First off this code is intended to be instructional only! Yes it is possible to send a DKIM email from .net's SmtpClient. But there are a few hacks/warnings to go with the following code. I'm pretty sure DKIM is designed for signatures to be added by the STMP server. All the emails I've seen with DKIM signatures sign headers that would only be available to the server, e.g: Message-ID and Received. What does the RFC 4871 have to say about this:

Note that verifiers may treat unsigned header fields with extreme skepticism, including refusing to display them to the end user or even ignoring the signature if it does not cover certain header fields. For this reason, signing fields present in the message such as Date, Subject, Reply-To, Sender, and all MIME header fields are highly advised.
Second: We need to sign the message body exactly as SmtpClient is going to deliver it to the SMTP server. Unfortunately MailMessage doesn't give us access to this. I've found some code to do the Quoted-printable encoding here: Nice Clean C# Generate Quoted-Printable. Still we couldn't guarantee we are going to hash the body exactly as SmtpClient is going to send. In this example I'm just replacing the carriage returns for an extremely simple sample email.
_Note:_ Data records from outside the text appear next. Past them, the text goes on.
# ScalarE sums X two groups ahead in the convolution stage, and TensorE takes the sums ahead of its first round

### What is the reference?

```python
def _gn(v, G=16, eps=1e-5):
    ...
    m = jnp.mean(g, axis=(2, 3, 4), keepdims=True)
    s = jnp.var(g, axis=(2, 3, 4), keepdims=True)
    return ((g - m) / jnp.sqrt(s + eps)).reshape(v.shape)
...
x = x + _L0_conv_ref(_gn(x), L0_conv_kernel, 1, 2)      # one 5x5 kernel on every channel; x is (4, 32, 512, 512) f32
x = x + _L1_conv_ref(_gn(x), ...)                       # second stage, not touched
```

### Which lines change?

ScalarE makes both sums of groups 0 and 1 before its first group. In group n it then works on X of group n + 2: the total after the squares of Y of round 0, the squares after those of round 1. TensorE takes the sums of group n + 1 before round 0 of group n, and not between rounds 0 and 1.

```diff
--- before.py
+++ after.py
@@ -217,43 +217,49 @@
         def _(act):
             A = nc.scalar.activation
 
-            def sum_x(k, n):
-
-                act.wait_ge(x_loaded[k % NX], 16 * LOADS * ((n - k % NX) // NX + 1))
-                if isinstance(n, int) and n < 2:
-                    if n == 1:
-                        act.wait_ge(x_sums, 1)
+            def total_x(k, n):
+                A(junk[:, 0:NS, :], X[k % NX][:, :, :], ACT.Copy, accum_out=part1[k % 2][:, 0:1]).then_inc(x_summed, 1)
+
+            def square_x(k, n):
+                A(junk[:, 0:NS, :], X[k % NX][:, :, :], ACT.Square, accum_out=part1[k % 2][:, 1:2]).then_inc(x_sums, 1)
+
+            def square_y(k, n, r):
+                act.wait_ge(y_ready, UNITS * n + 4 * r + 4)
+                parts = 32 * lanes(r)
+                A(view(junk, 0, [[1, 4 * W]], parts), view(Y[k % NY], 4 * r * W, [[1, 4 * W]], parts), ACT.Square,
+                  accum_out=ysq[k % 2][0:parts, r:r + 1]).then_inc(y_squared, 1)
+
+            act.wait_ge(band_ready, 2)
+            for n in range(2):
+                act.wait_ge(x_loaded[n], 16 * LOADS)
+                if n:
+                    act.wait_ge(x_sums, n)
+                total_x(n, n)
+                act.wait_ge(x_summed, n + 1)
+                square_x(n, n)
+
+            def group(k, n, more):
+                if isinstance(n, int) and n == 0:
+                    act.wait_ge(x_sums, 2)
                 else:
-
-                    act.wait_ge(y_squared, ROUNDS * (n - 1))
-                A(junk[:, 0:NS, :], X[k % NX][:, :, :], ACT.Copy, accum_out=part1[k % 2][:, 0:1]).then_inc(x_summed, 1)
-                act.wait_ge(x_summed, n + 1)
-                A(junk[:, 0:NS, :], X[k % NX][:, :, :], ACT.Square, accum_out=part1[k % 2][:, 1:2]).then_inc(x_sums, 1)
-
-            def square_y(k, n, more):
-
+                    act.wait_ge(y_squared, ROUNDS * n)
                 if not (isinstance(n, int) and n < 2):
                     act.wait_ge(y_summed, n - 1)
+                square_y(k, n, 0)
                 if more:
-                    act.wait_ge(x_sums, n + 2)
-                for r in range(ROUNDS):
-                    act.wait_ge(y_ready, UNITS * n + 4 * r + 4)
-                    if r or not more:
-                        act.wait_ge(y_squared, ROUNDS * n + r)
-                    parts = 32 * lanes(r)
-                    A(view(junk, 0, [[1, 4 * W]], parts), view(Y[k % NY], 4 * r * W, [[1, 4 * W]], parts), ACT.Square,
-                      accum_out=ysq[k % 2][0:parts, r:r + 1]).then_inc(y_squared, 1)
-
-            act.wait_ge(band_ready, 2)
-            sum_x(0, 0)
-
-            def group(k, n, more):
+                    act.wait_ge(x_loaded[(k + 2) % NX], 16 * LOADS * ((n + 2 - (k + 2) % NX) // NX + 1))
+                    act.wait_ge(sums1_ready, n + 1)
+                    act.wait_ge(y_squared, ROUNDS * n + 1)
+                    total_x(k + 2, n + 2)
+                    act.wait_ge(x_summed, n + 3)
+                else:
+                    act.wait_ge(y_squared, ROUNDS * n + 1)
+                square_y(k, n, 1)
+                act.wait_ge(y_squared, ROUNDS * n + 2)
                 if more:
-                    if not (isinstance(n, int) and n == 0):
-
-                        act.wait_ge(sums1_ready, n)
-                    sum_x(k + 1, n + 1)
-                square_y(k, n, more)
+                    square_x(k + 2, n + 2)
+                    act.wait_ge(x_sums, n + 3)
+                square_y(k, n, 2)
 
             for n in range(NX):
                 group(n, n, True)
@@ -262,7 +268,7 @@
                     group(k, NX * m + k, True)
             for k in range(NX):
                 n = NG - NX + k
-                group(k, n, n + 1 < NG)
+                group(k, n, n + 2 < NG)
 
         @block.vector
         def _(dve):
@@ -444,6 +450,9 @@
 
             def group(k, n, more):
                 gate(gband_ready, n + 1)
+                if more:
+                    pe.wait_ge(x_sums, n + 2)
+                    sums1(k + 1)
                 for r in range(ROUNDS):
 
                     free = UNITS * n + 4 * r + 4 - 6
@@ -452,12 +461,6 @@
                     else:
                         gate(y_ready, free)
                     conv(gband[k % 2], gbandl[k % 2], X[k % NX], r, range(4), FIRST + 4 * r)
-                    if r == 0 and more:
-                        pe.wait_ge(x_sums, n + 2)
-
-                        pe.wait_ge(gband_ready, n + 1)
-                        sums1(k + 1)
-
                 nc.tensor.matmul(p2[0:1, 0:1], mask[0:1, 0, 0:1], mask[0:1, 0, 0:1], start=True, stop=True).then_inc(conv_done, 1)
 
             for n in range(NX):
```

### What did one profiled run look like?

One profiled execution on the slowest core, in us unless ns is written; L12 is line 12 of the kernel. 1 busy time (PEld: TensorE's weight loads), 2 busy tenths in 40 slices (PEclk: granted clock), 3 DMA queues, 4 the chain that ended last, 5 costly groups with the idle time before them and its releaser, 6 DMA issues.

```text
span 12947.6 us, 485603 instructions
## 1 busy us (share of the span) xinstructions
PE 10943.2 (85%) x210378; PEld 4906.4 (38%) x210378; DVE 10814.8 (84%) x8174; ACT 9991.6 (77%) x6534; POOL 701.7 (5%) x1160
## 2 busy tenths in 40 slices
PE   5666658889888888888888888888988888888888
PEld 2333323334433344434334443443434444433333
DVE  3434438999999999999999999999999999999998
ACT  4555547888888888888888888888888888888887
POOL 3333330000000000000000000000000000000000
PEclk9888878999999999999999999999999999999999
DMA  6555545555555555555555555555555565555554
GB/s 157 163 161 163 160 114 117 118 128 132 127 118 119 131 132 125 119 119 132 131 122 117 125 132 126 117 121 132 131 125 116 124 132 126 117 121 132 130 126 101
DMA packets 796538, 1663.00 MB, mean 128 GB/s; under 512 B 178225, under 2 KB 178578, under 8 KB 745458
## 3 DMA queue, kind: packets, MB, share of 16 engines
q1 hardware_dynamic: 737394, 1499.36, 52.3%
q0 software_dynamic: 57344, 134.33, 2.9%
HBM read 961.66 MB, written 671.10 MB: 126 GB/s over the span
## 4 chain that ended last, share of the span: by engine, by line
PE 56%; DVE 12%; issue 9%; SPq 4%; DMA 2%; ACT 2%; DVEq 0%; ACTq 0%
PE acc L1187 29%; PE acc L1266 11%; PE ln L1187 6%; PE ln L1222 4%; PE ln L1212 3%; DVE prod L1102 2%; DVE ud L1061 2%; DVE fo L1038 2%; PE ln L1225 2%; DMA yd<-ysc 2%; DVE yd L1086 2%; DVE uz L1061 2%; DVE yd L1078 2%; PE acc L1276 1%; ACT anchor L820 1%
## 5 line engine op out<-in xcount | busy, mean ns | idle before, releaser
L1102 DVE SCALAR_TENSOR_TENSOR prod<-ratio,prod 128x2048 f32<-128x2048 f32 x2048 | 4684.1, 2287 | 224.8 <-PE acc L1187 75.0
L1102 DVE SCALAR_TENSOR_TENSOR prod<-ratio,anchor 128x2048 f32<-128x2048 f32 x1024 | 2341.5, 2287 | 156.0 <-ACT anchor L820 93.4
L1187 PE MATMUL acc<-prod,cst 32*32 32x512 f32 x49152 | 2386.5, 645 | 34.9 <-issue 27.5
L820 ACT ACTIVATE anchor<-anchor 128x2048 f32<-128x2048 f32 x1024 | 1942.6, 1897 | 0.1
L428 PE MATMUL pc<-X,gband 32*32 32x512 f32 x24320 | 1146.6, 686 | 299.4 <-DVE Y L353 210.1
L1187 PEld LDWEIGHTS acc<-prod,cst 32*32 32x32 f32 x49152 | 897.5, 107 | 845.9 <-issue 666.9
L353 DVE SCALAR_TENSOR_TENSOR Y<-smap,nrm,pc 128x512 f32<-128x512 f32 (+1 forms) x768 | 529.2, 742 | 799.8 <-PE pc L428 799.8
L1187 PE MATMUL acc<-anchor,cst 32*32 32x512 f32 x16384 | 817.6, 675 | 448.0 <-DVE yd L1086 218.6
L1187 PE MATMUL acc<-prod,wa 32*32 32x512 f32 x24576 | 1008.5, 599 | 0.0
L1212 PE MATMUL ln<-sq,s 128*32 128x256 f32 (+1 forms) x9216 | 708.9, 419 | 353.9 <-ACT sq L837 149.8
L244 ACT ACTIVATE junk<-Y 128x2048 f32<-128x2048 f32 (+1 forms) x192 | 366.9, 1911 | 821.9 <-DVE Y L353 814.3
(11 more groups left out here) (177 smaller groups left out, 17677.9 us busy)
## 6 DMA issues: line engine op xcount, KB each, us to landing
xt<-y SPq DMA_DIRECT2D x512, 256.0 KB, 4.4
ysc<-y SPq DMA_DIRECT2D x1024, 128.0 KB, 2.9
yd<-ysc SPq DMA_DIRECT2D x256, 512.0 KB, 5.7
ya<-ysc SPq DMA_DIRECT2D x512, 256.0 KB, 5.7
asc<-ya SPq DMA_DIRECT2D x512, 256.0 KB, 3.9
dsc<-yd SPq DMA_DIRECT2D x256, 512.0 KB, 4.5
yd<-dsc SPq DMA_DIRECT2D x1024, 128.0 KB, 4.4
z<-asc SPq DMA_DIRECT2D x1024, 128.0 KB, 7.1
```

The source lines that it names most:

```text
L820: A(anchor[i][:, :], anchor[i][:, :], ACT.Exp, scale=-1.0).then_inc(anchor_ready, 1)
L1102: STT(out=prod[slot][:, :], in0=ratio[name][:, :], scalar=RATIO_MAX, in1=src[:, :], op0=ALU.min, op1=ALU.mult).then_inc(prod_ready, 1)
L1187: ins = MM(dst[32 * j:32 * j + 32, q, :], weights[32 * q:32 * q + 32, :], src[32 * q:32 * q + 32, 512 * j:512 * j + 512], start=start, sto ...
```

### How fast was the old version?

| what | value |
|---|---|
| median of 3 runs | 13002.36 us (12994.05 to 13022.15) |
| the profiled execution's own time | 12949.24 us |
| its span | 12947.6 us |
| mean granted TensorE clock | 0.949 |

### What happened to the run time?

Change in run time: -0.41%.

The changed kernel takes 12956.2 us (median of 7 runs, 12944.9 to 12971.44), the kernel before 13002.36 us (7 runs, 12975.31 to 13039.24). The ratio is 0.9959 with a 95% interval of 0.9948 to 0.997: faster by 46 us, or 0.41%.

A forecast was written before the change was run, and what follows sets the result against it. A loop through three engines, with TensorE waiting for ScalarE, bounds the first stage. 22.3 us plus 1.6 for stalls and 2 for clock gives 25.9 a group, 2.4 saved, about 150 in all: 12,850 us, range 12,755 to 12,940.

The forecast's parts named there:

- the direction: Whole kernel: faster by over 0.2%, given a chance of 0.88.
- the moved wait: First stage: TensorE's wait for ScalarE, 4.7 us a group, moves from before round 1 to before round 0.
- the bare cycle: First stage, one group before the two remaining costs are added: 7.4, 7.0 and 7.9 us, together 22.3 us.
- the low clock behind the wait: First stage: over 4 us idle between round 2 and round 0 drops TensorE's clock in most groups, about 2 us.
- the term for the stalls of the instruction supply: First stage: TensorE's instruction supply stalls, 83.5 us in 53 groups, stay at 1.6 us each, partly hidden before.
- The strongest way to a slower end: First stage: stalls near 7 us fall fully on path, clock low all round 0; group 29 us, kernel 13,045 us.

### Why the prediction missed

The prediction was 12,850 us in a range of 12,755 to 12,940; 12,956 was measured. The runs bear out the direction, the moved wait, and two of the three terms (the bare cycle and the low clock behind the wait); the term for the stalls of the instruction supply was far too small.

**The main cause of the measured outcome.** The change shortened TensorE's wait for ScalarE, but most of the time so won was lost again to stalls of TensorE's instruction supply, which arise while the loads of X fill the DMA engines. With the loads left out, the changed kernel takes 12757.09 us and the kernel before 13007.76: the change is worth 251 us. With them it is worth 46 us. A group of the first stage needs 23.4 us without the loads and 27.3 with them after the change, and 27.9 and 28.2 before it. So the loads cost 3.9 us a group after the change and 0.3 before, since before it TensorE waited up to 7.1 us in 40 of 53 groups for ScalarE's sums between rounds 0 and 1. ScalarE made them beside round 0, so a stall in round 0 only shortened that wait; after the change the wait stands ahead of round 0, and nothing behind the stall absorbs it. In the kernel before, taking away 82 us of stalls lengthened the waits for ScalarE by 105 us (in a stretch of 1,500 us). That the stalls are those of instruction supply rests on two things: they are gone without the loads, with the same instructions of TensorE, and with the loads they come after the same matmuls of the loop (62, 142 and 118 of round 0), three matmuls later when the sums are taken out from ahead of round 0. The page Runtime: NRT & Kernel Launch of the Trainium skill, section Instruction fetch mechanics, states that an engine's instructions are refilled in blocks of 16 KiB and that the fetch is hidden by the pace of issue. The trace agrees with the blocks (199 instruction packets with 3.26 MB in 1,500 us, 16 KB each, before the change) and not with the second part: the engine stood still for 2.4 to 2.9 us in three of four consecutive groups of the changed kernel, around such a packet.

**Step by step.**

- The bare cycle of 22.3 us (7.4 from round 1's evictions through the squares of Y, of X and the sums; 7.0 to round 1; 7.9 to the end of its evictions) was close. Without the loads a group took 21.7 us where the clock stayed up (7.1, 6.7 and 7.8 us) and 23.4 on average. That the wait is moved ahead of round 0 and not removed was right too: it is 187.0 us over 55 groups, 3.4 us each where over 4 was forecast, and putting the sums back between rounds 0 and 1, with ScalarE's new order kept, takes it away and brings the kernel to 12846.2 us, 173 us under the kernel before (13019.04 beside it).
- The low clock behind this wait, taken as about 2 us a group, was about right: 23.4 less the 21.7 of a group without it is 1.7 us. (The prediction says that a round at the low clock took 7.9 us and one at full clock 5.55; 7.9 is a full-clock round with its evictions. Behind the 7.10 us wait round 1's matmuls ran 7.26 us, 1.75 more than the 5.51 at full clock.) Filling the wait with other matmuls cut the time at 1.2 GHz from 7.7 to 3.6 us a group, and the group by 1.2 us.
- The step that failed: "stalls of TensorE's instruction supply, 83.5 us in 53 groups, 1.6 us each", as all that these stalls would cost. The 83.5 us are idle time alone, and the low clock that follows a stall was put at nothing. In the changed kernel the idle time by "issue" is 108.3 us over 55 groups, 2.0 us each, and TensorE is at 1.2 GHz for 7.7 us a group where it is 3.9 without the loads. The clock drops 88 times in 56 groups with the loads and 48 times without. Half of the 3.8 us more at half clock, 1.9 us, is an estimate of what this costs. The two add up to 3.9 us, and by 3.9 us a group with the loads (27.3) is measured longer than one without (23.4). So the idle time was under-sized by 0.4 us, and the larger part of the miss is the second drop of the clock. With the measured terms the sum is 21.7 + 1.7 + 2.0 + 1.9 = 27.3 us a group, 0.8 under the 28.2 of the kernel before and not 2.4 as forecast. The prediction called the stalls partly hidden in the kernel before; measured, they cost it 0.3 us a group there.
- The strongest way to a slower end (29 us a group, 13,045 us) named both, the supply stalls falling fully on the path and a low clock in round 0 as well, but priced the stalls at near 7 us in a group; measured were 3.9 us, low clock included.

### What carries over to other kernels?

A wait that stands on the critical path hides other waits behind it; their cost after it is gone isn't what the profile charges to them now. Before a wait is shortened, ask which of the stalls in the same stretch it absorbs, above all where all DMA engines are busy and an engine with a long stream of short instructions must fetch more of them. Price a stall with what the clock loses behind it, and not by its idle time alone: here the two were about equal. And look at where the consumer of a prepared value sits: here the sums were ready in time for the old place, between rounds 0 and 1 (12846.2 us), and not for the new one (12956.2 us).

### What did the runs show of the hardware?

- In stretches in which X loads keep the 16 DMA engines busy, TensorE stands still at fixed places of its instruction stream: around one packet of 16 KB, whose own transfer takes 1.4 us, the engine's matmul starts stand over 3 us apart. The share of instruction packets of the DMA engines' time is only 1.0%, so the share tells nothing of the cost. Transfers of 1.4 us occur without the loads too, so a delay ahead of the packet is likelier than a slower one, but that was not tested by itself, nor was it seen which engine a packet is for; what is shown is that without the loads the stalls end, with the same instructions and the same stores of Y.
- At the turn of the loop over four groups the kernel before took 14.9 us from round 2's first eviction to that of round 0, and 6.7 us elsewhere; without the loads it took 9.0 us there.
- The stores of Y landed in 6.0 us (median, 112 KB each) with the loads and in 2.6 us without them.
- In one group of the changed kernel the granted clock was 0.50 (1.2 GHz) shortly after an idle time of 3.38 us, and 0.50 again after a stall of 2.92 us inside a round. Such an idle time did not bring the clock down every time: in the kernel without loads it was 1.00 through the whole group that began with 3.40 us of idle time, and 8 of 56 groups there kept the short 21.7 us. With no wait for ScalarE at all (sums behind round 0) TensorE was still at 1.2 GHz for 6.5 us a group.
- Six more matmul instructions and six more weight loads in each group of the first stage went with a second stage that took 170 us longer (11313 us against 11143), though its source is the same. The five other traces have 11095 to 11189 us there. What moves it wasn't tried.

Let's get started. First use OpenSSL to generate your public and private keys: DomainKeys Public/Private Key-pair Generation. Now add the public key to the relevant TXT record on the domain you intend to send email from. I bought a cheap .info domain for this demo, and pointed the registrar to ZoneEdit. I had no trouble adding to TXT record to my domain via ZoneEdit.

...and now the code: (again I'm using Bouncy Castle Crypto APIs to create the signature)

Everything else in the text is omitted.